• GOAL OF THE EXERCISE:
Could you find each line of the data below that contains the word "must" and copy those lines?

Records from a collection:

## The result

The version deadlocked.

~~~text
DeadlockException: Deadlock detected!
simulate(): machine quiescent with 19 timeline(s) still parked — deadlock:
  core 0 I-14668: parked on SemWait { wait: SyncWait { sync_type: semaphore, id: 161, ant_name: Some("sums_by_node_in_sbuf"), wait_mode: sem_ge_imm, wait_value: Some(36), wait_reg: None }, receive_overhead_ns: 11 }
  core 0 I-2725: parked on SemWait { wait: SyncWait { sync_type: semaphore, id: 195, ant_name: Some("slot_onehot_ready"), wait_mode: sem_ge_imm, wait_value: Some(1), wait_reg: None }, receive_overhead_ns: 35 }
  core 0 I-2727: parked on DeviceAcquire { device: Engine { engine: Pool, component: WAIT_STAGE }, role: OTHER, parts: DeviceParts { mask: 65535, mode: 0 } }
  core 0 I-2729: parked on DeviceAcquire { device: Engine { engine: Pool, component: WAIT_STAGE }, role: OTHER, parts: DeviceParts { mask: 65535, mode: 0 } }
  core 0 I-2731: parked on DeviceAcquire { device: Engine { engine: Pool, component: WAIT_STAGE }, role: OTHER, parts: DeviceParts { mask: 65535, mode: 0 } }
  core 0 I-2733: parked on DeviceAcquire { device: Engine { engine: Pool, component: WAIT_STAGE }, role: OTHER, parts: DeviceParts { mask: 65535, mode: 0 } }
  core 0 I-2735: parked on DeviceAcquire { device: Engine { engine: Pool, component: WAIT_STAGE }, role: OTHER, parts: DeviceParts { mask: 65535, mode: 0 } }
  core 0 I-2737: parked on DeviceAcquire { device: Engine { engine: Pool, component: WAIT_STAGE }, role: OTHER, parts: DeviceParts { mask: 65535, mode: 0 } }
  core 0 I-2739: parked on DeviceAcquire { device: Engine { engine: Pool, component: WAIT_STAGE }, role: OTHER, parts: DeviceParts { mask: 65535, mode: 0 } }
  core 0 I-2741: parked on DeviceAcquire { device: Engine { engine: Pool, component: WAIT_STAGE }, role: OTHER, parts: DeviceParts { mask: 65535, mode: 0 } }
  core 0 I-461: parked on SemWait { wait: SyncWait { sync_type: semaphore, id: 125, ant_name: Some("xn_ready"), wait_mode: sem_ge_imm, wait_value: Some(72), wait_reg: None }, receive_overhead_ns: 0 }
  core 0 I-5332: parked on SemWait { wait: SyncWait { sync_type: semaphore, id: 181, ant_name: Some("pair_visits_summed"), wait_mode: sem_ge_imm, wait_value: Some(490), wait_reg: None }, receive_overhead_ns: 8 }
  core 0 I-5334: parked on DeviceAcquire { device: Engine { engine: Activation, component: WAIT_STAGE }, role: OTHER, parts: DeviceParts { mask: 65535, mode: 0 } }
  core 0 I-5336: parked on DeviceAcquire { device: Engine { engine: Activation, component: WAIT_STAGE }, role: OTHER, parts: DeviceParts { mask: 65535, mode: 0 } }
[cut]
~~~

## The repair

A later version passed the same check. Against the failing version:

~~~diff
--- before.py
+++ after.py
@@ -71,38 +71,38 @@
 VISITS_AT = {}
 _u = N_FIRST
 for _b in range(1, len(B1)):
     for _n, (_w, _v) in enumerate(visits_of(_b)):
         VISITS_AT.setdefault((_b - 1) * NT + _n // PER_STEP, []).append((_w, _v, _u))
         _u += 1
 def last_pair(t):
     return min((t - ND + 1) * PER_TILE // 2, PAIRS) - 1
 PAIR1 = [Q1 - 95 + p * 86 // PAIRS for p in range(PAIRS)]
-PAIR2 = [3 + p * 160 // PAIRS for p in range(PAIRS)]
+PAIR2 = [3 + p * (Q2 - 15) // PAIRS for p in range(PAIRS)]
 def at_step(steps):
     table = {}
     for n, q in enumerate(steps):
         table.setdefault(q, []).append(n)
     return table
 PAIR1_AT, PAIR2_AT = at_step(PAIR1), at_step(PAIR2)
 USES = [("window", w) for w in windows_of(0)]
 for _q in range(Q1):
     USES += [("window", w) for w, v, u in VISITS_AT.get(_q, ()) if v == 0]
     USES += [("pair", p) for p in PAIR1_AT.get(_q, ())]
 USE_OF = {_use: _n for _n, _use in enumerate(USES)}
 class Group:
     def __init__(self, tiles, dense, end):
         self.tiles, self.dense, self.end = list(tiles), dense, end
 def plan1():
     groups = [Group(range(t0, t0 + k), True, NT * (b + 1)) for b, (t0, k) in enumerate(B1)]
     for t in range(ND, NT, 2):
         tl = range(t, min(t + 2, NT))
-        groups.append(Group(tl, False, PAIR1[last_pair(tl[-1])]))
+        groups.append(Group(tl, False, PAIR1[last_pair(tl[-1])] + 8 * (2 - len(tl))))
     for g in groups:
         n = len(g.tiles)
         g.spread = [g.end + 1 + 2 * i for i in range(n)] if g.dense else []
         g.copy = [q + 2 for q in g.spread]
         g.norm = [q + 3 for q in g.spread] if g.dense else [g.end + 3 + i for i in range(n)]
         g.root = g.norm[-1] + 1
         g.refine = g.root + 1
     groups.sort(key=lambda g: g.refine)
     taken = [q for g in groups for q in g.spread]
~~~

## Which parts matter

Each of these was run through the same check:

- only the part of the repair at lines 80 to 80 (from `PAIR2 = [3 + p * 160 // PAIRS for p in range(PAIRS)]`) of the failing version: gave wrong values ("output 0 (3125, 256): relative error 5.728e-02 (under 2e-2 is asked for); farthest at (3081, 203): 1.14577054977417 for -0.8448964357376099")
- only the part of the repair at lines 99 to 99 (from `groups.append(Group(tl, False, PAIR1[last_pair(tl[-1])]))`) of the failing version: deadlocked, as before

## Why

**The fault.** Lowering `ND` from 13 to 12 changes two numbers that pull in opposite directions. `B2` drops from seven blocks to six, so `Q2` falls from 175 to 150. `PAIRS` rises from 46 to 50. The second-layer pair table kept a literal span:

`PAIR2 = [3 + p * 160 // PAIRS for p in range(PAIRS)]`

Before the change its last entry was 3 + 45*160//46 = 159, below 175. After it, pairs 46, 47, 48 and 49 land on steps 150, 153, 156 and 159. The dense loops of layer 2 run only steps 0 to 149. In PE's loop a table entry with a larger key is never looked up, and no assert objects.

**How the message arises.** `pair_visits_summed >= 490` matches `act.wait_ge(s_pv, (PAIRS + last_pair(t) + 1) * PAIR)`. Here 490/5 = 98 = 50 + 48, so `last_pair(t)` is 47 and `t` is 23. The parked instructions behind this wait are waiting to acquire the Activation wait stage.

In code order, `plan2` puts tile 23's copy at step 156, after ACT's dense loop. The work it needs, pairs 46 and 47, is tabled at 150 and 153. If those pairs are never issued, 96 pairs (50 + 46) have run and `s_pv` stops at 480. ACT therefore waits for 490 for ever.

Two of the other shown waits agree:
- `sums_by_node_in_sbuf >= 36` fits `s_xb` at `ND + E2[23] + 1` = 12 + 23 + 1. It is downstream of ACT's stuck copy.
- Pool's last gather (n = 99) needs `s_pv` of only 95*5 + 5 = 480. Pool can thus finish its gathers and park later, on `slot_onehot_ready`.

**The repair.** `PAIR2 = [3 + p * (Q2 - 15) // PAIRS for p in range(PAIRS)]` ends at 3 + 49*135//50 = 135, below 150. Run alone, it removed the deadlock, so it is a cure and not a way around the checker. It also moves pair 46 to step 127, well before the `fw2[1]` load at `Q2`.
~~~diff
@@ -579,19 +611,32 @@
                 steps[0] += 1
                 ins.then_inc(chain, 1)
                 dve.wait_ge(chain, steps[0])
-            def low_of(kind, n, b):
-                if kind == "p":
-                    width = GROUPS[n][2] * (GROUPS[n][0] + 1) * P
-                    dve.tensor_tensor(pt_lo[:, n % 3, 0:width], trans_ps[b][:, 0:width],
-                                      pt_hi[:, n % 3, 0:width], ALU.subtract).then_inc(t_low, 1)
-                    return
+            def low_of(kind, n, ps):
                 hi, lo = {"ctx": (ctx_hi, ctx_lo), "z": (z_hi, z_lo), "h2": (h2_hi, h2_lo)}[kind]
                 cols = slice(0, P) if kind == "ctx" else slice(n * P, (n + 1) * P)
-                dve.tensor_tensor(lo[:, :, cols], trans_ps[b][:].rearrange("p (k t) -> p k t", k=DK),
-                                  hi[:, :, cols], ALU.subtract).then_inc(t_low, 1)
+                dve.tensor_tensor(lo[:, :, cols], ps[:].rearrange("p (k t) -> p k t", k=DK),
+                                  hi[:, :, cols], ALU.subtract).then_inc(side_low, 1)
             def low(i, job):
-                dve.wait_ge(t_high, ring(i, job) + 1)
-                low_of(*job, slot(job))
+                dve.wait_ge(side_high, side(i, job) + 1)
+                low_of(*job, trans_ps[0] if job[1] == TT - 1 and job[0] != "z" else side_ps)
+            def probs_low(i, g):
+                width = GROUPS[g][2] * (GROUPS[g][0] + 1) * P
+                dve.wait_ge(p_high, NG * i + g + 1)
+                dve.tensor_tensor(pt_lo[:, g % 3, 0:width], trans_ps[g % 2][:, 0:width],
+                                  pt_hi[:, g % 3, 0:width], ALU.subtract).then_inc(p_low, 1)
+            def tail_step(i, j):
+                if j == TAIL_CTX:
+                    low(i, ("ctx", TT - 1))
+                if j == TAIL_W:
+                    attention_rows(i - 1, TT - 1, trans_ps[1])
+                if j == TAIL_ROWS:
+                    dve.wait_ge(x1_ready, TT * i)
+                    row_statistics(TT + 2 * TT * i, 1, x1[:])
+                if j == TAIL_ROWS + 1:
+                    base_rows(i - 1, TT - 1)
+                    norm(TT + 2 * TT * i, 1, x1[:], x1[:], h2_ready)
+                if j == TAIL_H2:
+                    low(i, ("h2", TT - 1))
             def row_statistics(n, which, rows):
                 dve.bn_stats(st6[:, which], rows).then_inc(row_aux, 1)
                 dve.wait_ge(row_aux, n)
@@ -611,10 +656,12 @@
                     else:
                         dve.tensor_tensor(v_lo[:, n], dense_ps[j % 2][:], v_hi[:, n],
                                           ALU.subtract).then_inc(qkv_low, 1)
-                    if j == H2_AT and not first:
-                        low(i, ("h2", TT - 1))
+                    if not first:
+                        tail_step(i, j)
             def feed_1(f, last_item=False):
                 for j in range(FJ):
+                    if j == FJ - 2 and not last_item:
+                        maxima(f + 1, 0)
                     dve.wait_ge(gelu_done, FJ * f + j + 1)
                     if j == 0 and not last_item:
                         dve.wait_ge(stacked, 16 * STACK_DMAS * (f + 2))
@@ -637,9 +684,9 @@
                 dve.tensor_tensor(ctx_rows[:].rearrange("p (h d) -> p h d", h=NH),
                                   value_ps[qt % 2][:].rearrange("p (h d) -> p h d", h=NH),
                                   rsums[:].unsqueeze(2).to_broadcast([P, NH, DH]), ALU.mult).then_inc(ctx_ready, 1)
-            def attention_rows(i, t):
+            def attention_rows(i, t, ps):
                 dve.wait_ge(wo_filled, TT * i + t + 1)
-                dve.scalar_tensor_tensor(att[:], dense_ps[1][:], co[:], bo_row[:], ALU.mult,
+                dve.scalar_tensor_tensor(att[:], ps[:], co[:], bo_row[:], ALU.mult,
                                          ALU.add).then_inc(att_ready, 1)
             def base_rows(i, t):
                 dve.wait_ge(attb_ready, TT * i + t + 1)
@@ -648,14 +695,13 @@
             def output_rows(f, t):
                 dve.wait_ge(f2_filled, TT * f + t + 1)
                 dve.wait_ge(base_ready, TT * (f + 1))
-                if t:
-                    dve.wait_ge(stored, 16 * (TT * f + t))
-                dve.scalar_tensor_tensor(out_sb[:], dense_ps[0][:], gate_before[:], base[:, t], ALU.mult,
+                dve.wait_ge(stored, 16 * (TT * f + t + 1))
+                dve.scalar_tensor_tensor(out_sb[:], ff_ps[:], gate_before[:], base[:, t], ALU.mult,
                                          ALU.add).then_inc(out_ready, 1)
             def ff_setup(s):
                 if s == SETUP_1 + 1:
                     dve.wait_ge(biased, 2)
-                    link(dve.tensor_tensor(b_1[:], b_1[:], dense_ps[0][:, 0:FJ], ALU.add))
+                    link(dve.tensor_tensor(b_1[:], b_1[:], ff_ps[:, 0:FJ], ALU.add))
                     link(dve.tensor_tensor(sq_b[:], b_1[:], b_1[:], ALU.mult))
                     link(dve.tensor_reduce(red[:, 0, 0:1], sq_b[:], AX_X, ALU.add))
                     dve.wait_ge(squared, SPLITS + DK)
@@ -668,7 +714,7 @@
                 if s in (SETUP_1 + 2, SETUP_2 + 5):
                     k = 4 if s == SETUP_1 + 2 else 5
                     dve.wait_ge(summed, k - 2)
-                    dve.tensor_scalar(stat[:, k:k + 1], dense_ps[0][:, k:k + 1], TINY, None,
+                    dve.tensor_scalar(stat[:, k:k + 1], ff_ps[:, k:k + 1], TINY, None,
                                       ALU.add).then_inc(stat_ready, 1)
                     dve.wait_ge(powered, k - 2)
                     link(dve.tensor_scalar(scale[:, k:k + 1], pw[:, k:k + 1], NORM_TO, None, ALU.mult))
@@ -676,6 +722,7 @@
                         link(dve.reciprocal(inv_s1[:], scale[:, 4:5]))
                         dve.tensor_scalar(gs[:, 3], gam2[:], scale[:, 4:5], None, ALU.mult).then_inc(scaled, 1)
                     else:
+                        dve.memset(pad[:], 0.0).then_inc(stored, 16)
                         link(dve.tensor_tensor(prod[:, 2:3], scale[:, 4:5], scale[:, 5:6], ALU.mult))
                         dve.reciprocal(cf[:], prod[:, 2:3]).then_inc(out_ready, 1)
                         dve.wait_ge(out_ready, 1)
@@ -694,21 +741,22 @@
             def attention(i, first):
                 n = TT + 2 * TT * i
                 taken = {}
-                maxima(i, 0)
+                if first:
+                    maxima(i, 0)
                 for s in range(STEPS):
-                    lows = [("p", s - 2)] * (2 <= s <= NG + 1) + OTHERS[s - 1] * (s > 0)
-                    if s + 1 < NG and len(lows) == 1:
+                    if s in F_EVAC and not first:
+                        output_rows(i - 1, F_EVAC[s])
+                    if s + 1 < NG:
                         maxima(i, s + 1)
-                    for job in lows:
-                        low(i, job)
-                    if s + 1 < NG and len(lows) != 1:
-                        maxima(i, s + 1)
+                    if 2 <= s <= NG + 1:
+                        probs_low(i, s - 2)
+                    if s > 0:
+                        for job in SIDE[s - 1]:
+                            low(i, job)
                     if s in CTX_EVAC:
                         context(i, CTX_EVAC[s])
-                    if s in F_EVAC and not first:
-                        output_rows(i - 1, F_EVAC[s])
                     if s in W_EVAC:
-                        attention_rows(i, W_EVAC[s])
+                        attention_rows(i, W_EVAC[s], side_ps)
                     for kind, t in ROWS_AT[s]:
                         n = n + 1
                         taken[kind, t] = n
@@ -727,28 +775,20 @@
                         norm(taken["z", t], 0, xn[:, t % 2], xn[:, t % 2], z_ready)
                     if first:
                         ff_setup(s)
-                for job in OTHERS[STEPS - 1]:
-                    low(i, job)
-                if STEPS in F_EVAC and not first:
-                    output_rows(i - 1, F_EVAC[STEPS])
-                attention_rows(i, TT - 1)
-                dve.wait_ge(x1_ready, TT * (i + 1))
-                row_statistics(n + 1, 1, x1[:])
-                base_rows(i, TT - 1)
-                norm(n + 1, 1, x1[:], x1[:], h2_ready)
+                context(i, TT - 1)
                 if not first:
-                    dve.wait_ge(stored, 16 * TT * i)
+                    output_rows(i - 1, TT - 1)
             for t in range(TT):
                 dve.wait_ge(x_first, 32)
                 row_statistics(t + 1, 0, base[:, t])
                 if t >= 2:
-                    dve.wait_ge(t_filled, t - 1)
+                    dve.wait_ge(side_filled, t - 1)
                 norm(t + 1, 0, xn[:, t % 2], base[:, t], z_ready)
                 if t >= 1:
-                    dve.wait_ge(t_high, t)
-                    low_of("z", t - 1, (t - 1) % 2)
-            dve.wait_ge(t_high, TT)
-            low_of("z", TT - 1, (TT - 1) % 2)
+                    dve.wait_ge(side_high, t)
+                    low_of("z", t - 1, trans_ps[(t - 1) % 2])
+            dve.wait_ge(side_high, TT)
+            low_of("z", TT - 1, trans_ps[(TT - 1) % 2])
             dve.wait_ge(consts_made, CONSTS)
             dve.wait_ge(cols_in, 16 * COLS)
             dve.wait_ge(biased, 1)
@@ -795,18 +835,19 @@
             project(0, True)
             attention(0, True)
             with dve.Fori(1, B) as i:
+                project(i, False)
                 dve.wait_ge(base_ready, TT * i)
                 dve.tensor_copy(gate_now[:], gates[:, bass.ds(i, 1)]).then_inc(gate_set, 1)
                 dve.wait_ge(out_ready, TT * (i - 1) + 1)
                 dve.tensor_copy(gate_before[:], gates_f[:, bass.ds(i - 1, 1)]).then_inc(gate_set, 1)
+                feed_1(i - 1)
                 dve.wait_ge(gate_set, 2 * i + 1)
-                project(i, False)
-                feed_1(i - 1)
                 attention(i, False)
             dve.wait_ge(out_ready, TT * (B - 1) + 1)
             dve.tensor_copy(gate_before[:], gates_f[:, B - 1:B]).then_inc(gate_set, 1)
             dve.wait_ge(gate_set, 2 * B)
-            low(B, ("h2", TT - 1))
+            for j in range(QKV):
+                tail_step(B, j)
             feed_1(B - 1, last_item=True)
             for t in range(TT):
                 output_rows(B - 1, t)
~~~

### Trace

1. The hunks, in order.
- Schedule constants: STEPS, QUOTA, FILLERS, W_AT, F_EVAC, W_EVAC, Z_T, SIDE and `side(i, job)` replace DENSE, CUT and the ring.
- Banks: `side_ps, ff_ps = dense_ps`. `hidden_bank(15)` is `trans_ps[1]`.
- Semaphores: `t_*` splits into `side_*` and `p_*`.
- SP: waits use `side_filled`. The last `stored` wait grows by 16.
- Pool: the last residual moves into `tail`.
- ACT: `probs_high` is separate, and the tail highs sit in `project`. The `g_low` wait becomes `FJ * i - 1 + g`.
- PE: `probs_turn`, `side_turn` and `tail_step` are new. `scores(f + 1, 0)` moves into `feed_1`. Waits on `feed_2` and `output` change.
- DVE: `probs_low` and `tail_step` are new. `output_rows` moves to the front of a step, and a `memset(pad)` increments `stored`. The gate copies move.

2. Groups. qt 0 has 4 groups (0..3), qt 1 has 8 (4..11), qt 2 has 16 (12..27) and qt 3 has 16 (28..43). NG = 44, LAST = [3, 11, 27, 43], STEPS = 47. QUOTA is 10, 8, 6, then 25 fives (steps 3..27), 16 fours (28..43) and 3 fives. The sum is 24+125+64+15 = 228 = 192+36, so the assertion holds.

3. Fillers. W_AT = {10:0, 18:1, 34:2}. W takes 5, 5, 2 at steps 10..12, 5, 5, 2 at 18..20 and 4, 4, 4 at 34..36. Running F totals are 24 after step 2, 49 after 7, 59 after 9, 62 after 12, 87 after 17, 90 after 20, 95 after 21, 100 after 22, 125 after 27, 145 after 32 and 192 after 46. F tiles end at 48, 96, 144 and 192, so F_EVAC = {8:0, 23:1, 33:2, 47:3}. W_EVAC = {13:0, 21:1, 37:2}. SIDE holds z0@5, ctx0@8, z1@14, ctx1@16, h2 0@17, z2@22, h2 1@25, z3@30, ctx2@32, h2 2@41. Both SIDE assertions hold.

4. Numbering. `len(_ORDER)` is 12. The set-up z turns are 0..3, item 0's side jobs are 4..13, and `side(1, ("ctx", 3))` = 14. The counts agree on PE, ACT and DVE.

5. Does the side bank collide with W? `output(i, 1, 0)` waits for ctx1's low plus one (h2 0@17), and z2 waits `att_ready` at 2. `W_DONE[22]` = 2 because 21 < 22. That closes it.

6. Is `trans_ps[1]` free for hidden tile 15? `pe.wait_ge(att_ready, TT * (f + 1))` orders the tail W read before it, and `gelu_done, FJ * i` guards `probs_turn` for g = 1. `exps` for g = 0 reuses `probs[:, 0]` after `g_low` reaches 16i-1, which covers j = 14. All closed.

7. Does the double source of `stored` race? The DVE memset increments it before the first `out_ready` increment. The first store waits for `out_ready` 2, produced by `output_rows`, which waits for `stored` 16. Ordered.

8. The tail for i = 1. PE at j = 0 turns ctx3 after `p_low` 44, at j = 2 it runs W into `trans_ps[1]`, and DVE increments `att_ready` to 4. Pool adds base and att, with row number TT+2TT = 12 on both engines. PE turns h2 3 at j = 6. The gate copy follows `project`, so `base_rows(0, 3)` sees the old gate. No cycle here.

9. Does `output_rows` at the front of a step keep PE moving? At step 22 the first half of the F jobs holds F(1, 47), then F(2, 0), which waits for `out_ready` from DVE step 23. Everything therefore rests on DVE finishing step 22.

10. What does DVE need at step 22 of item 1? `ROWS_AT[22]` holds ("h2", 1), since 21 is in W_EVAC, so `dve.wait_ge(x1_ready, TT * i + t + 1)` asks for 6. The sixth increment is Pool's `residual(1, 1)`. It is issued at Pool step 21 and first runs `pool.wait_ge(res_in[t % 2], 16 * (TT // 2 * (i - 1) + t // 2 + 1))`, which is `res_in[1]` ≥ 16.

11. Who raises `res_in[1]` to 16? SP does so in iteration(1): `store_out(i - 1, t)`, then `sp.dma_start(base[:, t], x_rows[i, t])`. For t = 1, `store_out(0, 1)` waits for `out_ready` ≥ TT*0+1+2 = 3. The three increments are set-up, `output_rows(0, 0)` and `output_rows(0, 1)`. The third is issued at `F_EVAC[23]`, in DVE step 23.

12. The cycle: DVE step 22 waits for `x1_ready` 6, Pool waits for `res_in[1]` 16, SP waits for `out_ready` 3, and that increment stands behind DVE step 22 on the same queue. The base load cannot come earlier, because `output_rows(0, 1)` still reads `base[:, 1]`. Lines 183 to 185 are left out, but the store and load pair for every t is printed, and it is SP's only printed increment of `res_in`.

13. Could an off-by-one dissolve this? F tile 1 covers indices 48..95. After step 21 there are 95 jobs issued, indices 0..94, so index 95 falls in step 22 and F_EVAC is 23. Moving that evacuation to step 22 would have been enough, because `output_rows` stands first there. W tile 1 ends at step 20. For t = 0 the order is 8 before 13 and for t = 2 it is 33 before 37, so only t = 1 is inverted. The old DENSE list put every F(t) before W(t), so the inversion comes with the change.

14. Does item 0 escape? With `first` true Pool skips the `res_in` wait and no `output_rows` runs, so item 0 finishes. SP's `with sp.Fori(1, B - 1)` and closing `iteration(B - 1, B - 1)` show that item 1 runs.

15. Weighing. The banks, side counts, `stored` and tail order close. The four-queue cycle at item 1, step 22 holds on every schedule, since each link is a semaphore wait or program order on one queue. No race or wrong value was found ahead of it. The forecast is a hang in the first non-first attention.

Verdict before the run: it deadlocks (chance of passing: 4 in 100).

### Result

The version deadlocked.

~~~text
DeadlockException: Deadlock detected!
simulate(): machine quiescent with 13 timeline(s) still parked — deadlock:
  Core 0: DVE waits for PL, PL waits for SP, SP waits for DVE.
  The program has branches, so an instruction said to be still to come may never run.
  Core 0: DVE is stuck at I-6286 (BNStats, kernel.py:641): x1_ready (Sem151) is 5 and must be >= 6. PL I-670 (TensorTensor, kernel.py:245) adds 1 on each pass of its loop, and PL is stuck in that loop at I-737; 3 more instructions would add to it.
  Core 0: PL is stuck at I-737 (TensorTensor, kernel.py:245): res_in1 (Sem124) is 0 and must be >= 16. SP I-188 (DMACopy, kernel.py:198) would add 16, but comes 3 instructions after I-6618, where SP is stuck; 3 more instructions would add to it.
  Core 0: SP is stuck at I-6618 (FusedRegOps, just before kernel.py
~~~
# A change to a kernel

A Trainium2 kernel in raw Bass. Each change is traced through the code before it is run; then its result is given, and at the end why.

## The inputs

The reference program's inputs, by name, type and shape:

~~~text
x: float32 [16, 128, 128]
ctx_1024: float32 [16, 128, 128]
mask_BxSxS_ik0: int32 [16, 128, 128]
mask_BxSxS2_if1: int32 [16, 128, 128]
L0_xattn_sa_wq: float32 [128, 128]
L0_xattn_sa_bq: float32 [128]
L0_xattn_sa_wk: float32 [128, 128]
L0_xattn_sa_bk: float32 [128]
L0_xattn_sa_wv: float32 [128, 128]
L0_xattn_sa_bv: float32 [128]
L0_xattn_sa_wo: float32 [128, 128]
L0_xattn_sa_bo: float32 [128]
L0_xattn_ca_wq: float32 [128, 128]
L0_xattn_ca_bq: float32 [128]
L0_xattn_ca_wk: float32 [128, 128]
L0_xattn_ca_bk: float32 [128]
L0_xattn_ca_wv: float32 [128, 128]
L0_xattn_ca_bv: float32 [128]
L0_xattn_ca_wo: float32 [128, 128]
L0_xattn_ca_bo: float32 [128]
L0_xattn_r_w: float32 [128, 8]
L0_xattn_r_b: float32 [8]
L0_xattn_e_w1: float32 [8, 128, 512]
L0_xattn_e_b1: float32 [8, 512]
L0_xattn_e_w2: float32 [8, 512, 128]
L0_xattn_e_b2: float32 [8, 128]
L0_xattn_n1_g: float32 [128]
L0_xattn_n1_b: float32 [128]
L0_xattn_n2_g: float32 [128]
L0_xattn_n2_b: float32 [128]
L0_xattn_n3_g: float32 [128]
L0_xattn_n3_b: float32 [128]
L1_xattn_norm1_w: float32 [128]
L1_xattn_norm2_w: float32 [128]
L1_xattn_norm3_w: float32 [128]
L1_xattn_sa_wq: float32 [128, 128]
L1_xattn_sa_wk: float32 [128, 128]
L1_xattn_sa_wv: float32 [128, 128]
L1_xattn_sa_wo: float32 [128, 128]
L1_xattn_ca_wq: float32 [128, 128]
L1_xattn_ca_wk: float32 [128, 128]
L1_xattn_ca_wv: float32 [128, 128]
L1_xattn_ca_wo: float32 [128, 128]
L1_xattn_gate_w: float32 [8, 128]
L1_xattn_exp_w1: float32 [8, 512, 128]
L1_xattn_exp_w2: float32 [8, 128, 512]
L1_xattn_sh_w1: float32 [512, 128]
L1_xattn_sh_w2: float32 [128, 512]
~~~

• SOLUTION:
  Core 0: DVE is stuck at I-6286 (BNStats, kernel.py:641): x1_ready (Sem151) is 5 and must be >= 6. PL I-670 (TensorTensor, kernel.py:245) adds 1 on each pass of its loop, and PL is stuck in that loop at I-737; 3 more instructions would add to it.
  Core 0: PL is stuck at I-737 (TensorTensor, kernel.py:245): res_in1 (Sem124) is 0 and must be >= 16. SP I-188 (DMACopy, kernel.py:198) would add 16, but comes 3 instructions after I-6618, where SP is stuck; 3 more instructions would add to it.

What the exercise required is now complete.